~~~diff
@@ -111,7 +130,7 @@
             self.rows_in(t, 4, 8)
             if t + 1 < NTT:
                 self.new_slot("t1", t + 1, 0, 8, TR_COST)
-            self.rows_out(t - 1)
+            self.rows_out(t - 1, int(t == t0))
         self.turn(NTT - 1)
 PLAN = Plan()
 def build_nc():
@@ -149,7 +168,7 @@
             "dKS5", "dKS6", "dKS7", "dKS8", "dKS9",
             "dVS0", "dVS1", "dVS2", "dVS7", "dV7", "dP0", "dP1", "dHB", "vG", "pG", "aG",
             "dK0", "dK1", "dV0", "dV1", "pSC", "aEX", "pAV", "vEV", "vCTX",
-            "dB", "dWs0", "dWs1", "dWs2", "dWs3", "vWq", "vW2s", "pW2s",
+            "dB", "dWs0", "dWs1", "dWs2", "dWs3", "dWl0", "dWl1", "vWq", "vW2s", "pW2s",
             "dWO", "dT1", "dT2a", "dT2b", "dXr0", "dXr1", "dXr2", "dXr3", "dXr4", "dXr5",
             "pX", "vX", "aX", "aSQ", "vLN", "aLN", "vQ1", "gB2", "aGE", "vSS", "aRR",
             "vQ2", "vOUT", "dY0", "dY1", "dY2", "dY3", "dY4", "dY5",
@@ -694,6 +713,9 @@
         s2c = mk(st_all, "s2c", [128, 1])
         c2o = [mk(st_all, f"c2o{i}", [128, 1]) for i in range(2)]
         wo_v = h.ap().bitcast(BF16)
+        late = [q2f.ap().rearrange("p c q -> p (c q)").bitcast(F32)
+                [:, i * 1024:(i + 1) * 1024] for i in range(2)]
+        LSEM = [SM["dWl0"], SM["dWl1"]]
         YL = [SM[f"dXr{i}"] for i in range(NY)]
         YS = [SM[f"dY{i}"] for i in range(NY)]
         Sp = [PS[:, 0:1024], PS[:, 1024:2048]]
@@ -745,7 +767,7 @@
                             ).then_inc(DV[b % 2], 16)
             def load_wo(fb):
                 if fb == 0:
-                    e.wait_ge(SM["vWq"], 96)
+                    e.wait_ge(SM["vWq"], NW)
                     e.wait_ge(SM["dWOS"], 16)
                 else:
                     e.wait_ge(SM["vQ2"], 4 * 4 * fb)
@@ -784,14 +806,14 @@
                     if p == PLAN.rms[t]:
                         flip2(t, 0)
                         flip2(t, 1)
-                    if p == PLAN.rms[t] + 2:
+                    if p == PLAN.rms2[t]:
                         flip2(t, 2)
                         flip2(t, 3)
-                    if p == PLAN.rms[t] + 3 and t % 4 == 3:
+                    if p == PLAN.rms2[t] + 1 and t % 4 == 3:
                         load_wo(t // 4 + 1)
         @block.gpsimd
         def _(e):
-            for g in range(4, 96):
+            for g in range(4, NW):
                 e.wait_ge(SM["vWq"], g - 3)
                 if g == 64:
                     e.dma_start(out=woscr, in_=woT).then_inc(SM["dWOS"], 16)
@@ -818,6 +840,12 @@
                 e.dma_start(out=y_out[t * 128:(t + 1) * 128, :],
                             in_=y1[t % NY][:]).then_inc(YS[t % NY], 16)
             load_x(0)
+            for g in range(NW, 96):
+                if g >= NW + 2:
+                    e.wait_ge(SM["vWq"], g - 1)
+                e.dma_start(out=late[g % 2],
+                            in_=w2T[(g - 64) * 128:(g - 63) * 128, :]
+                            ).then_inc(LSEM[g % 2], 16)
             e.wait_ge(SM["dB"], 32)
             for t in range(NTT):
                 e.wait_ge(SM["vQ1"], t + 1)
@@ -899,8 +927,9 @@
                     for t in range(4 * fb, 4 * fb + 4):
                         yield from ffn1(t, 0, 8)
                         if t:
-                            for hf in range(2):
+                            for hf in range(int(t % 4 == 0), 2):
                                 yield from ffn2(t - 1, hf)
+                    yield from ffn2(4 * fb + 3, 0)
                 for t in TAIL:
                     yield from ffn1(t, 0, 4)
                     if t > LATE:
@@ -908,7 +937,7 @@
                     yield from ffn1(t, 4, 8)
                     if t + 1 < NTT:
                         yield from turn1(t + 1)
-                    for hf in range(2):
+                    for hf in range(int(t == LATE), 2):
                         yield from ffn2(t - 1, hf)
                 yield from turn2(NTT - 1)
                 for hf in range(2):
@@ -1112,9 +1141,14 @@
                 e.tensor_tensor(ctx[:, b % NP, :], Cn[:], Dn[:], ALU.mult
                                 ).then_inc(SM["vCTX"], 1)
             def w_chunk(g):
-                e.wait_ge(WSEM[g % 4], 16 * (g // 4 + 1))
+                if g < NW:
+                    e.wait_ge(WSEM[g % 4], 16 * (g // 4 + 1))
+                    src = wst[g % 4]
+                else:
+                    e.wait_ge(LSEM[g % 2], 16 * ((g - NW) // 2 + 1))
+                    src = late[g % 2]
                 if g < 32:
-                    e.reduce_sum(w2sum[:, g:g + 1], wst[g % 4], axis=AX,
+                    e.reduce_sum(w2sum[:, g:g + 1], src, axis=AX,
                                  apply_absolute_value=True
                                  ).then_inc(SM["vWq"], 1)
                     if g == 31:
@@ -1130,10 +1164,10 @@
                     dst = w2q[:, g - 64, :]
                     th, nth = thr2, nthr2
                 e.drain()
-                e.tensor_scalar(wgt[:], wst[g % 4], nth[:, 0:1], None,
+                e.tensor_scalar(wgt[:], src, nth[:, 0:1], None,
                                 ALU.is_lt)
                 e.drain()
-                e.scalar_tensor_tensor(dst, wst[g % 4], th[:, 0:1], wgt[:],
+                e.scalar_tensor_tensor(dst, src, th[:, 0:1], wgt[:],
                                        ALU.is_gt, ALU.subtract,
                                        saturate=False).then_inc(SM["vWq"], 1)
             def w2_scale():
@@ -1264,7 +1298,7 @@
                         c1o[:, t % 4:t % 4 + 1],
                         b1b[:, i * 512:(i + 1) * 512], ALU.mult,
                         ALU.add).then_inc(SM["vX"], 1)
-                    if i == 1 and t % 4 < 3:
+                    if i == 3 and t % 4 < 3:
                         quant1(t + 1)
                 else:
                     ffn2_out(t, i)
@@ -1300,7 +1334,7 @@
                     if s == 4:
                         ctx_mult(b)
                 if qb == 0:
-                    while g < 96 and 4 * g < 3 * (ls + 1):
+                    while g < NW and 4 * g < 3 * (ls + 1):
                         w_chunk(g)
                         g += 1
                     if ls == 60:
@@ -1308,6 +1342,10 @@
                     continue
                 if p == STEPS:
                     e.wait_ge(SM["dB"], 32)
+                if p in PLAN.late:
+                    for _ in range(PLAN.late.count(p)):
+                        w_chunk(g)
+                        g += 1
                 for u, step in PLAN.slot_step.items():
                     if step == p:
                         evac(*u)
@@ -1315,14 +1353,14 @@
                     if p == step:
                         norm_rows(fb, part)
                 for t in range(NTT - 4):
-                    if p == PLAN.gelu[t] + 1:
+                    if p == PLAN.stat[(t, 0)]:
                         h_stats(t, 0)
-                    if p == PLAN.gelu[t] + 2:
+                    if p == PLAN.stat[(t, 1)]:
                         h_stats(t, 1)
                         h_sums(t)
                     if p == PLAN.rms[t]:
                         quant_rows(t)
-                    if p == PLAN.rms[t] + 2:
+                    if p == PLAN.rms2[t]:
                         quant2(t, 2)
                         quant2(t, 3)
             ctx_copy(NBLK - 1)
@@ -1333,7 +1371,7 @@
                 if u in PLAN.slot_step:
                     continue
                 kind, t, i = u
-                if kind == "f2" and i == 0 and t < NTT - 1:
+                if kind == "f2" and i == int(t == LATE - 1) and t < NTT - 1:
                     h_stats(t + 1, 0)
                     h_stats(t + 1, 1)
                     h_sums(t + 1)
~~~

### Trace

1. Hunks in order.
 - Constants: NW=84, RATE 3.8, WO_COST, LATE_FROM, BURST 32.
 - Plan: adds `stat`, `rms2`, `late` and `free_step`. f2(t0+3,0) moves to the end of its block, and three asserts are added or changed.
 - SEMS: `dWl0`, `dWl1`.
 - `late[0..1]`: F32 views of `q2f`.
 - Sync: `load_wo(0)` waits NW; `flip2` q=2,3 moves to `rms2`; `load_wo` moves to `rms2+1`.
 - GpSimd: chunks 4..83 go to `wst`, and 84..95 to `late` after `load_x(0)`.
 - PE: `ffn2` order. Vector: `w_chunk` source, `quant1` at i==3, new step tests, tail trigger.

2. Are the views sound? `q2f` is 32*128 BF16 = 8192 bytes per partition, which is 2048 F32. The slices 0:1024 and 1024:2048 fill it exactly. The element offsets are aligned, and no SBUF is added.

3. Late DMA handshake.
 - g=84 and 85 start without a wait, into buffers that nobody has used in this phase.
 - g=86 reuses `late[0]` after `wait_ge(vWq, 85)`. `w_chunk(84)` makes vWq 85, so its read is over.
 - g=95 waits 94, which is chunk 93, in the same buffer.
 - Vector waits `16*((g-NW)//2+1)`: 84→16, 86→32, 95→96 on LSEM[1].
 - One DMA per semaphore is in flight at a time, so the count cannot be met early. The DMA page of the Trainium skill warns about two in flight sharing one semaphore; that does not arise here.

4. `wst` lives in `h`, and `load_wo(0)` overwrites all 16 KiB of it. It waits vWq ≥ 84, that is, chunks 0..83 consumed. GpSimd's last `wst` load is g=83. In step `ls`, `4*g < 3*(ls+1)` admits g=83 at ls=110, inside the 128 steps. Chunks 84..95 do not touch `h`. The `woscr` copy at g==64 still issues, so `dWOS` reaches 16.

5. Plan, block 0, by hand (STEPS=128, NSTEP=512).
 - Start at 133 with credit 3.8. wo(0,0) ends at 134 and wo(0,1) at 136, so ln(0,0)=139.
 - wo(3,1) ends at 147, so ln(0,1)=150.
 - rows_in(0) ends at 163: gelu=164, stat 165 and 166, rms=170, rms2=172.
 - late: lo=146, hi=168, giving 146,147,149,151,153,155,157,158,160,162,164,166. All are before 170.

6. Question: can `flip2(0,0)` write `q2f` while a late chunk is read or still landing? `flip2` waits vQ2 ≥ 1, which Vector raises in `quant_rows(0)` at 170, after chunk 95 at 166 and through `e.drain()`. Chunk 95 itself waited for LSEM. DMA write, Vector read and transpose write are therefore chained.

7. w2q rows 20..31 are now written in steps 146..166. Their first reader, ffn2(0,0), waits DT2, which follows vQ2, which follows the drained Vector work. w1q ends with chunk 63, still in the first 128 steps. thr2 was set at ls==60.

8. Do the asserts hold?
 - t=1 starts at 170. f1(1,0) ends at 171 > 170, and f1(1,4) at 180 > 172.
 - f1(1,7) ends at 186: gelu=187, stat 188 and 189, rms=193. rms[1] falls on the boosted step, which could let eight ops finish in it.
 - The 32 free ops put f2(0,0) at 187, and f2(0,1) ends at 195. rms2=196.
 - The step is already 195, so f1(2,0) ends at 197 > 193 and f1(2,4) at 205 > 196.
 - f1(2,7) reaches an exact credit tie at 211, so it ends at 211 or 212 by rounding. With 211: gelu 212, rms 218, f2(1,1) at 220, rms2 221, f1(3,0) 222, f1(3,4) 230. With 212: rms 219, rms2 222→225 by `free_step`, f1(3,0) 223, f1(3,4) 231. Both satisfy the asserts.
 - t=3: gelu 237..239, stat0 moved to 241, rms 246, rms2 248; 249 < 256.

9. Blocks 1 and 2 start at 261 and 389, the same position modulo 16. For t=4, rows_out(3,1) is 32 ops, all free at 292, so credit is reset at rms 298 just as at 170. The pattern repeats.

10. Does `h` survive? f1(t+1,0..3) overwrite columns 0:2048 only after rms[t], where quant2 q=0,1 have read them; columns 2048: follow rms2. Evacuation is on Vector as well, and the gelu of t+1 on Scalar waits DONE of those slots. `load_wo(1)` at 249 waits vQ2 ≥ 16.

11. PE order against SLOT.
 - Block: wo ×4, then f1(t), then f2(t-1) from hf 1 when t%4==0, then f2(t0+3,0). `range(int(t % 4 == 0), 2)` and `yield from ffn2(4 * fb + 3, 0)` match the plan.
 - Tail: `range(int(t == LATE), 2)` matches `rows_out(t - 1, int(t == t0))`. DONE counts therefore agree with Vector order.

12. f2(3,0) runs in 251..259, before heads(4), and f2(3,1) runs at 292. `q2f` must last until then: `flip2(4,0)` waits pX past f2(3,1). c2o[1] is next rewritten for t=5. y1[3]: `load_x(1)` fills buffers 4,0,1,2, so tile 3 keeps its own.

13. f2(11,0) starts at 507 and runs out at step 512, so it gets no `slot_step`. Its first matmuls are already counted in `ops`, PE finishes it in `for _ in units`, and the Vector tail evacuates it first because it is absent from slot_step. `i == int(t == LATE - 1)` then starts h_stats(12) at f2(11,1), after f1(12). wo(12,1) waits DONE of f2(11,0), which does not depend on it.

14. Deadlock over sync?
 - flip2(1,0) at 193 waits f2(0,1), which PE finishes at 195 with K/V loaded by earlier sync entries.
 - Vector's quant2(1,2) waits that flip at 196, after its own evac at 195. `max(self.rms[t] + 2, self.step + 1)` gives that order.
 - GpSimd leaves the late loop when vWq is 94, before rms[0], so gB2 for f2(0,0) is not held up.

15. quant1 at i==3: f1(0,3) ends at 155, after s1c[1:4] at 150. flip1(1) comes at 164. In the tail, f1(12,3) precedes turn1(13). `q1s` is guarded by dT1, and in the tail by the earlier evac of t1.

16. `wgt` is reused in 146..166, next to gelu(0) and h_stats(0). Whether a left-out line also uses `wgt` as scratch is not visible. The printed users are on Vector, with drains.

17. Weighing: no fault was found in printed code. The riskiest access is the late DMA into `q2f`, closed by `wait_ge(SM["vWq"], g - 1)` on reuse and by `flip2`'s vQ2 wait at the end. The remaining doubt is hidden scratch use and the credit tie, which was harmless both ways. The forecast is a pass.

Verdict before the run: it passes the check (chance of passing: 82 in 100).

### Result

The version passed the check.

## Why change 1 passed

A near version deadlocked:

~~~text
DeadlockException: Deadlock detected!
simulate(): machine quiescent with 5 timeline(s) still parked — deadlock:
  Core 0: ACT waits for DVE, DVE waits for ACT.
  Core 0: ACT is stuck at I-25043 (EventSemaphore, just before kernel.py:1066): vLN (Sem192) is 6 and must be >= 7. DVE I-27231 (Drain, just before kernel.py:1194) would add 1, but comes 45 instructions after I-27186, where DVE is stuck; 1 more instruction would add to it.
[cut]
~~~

§ Task instructions: Nothing but the lines from the one with "14. Deadlock over sync?" through the final line of the data above should be output, exactly as written.

§ Task output:
14. Deadlock over sync?
 - flip2(1,0) at 193 waits f2(0,1), which PE finishes at 195 with K/V loaded by earlier sync entries.
 - Vector's quant2(1,2) waits that flip at 196, after its own evac at 195. `max(self.rms[t] + 2, self.step + 1)` gives that order.
 - GpSimd leaves the late loop when vWq is 94, before rms[0], so gB2 for f2(0,0) is not held up.

15. quant1 at i==3: f1(0,3) ends at 155, after s1c[1:4] at 150. flip1(1) comes at 164. In the tail, f1(12,3) precedes turn1(13). `q1s` is guarded by dT1, and in the tail by the earlier evac of t1.

16. `wgt` is reused in 146..166, next to gelu(0) and h_stats(0). Whether a left-out line also uses `wgt` as scratch is not visible. The printed users are on Vector, with drains.

17. Weighing: no fault was found in printed code. The riskiest access is the late DMA into `q2f`, closed by `wait_ge(SM["vWq"], g - 1)` on reuse and by `flip2`'s vQ2 wait at the end. The remaining doubt is hidden scratch use and the credit tie, which was harmless both ways. The forecast is a pass.

Verdict before the run: it passes the check (chance of passing: 82 in 100).

### Result

The version passed the check.

## Why change 1 passed

A near version deadlocked:

~~~text
DeadlockException: Deadlock detected!
simulate(): machine quiescent with 5 timeline(s) still parked — deadlock:
  Core 0: ACT waits for DVE, DVE waits for ACT.
  Core 0: ACT is stuck at I-25043 (EventSemaphore, just before kernel.py:1066): vLN (Sem192) is 6 and must be >= 7. DVE I-27231 (Drain, just before kernel.py:1194) would add 1, but comes 45 instructions after I-27186, where DVE is stuck; 1 more instruction would add to it.
[cut]
~~~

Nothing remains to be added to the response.